Yesterday i went to see a couple of films at the Euro film festival. First up was a slice of French toss about some bearded chap becoming infatuated with young girls at some lakeside summer resort, it was a total turkey and i fell asleep at one point it was so rubbish. Next one was much better, in the gigantic auditorium of the Universidad Central we saw a creepy number about a bunch of people in Oslo ruining their own and each others' lives, creepiest of all was the scene in which a baby was eaten by seagulls, ouch. It's on til the end of April so hopefully i'll get to see a good number of films.

http://www.festivaleurocine.com/2010/

Tuesday 6 April 2010

My mother's response to the hot dog incident:

Hope you are feeling OK now and perhaps contemplating a life of vegetarianism.

Monday 5 April 2010

Hot dog let down

My time in Bogota is nearly up. In 2 months i'll be on a plane back to Glasgow, crippled under the weight of the portion of two years worth of books stacked into the hand luggage. Preposterous to think i've been here for two years.

Since the holidays I have been generally sooking up the atmosphere in Bogotá, not too much travelling save for a weekend in Villa de Leyva with cheeky colleague Annie during which we tanned a lot of wine while writing articles for the English language paper and went to visit an archaeological site of giant stone phalluses. Villa de Leyva has one of the largest main plazas in Latin America and very nice it is too, especially in that syrupy 5pm light that Colombia does so well:

During Easter I decided to make the most of Bogota without the hassle of having to go to work interefering. The Iberoamerican theatre festival was in full swing and I caught a champion Macbeth in the Parque Bolivar.

So that's a bit of a catch-up, now on to the main topic: scran.

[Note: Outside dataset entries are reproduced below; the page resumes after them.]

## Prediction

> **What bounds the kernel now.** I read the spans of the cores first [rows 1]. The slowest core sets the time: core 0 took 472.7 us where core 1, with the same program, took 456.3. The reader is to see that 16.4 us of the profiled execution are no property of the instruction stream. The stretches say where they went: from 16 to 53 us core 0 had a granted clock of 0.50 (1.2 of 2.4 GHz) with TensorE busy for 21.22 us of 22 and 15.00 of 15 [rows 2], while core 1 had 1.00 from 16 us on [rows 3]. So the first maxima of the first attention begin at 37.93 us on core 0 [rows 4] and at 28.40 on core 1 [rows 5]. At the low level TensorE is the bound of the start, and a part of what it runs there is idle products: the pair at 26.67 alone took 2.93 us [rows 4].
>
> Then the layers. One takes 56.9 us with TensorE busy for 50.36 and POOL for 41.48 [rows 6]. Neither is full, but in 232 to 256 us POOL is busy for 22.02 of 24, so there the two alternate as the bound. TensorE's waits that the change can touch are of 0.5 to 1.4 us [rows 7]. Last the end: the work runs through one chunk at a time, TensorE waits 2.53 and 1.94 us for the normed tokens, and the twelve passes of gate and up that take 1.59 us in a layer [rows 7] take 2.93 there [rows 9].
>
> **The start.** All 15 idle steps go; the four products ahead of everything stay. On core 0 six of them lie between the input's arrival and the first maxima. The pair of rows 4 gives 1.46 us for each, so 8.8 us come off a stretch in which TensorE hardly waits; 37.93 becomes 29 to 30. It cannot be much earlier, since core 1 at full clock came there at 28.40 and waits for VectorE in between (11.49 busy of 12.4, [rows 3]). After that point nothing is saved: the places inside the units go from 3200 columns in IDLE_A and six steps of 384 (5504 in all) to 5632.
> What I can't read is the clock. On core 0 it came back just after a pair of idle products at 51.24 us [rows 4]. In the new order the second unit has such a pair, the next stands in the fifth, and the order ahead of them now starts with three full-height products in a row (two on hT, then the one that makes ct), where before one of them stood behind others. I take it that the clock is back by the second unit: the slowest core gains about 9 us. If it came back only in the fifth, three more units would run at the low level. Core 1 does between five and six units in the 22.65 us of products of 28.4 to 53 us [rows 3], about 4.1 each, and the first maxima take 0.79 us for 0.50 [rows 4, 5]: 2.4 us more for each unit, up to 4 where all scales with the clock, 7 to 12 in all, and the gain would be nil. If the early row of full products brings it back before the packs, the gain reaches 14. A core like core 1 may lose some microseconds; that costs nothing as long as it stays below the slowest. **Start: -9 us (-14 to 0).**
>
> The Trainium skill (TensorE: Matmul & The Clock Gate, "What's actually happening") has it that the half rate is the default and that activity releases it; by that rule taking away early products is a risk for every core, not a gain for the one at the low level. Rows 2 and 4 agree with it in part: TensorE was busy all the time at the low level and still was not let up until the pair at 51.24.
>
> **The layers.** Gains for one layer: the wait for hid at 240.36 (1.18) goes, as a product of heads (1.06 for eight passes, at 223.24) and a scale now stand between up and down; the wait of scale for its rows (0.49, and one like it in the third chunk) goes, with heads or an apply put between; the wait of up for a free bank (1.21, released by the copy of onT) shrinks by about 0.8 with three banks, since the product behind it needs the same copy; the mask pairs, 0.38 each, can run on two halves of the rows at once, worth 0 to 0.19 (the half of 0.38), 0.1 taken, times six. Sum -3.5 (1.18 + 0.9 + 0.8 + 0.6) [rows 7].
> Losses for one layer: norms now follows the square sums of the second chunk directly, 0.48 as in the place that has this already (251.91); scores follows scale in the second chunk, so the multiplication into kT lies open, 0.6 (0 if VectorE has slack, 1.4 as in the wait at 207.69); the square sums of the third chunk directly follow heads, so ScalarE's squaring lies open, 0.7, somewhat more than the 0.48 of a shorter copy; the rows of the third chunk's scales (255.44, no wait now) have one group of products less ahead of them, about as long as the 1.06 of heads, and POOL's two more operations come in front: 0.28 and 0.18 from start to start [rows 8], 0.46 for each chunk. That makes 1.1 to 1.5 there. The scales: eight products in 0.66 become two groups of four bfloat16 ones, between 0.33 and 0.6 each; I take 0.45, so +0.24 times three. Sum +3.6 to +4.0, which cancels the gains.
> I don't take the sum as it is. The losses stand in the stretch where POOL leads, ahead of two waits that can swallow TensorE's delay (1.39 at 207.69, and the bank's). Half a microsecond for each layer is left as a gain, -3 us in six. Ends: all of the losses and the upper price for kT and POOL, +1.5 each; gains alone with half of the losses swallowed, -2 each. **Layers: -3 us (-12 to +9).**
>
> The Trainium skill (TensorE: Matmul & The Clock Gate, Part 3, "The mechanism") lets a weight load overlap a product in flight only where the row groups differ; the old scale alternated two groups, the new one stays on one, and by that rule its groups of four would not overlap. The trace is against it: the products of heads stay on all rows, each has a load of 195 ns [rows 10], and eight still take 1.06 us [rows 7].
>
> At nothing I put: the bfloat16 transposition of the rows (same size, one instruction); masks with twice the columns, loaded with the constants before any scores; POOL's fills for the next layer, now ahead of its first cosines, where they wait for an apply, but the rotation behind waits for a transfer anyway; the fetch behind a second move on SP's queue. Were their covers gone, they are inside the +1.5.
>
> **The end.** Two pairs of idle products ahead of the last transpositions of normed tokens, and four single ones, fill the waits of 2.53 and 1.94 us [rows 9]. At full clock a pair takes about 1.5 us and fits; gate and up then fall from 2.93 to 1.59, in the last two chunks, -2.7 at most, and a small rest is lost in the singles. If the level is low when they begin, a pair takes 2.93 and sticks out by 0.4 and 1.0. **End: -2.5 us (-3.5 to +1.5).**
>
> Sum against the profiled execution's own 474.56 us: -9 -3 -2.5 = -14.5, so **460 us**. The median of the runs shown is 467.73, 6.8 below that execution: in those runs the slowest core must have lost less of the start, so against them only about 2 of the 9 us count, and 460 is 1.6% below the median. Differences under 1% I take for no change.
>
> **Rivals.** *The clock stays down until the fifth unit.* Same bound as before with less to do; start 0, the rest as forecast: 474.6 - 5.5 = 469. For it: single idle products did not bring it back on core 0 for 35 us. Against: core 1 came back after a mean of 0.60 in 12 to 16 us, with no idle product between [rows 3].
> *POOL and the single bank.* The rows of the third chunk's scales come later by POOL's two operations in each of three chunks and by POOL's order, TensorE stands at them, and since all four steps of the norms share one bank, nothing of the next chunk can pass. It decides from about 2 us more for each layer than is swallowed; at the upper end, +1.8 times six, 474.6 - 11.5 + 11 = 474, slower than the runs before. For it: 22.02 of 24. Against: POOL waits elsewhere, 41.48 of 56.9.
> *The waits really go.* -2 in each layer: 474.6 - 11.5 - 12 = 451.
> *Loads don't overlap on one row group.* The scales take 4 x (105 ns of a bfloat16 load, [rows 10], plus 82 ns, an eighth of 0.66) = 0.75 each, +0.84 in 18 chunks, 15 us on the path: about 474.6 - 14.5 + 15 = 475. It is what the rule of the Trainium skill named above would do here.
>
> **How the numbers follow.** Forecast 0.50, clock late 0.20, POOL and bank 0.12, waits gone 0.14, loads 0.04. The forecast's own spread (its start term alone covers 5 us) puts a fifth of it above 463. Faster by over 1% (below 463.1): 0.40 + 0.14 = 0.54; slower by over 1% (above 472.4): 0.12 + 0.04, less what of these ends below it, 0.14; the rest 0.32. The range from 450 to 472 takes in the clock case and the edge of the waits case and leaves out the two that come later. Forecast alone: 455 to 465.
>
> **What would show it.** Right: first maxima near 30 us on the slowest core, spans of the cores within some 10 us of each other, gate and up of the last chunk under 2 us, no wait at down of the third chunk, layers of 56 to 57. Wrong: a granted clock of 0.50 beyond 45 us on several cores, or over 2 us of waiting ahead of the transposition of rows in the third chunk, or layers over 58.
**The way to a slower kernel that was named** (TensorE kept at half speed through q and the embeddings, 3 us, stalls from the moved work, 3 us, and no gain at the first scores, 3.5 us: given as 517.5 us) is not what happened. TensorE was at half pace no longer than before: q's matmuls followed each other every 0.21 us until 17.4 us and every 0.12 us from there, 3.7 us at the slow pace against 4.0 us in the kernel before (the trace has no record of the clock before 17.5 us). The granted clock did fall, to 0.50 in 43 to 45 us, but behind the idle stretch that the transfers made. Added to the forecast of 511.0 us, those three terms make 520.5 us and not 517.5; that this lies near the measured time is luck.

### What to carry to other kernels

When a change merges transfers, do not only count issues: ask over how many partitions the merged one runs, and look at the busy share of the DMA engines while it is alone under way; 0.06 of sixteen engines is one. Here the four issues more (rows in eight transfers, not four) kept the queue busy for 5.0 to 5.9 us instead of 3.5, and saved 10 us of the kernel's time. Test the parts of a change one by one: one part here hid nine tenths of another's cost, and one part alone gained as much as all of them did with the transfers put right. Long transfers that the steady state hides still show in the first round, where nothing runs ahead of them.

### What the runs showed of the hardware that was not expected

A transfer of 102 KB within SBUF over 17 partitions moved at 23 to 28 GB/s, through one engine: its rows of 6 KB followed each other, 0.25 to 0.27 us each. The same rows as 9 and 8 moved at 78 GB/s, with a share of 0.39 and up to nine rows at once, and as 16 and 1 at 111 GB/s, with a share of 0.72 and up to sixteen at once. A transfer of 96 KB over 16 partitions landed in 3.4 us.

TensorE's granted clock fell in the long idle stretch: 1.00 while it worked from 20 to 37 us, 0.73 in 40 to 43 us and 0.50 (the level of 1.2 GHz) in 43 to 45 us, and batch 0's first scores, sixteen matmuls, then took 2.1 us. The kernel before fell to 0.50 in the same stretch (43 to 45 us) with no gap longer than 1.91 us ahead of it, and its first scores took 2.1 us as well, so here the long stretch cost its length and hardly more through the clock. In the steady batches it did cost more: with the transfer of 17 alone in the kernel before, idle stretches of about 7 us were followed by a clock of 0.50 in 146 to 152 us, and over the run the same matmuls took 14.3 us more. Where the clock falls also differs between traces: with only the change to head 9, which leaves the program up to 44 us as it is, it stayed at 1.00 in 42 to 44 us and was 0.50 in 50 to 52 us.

I find the food in Colombia to be endlessly fascinating. From the comforting Boyacense stodge served up by Sergio's gran to the thrilling discovery of a Kola Roman milkshhake in delicious restaurant Diana Garcia (Kola Roman is VERY sweet pink fizzy juice, something in the ballpark of Panda Kola), Colombian scran is a constant adventure. I've eaten fried (unwashed) pig intestines, deep-fried ants, udder, lungs, bizarre root vegetables, goat, shark, stingray, puffer fish, dodgy arepas and other pastry delights from greasy street stalls, haute cuisine Carribbean style and thousands of slabs of mantecada - similar to Victoria sponge but with a hint of aniseed through it (recipe's coming home with me) – from the bakery in front of the staffroom.

And throughout those two years of gluttonny, of eating anything and everything that came my way with never a thought of food hygiene crossing my mind, I never got sick. The iron stomach laughed in the face of pizza left sweating under a heat lamp for endless afternoons, it spat at the feet of Peruvian shellfish rice in a sweltering market stall.

Ironic that this beast of digestion should be derailed by something as prosaic as a hot dog. A hot dog! And not even one of the many dubious hot dogs callejeros i have chomped on in my time - not the limp pink slice of grimmness handed over withh a flourish outside crap amusement park Salitre Magico, nor the crisp-encrusted brute sold outside a nighttime staduium vallenato extravaganza in Valledupar (evidently prepared hours in advance and laughably “heated up”by a 30-second stint on a greasy hot plate).

No, it was a hot dog from respected cinema chain Procinal! I repeat, an establishment hot dog, innocently disguised as part of a combo, its retro gloriousness as it sat there glistening beside the popcorn and the Coke totally obscuring the bacterial holocaust contained within its entrails. And mine too, shortly after. Im sure we can spare ourselves the ghastly details, but ghastliest of all is for the old iron stomach to lose its two year deveoping country gold medal winning streak to a fucking hot dog. The indignity.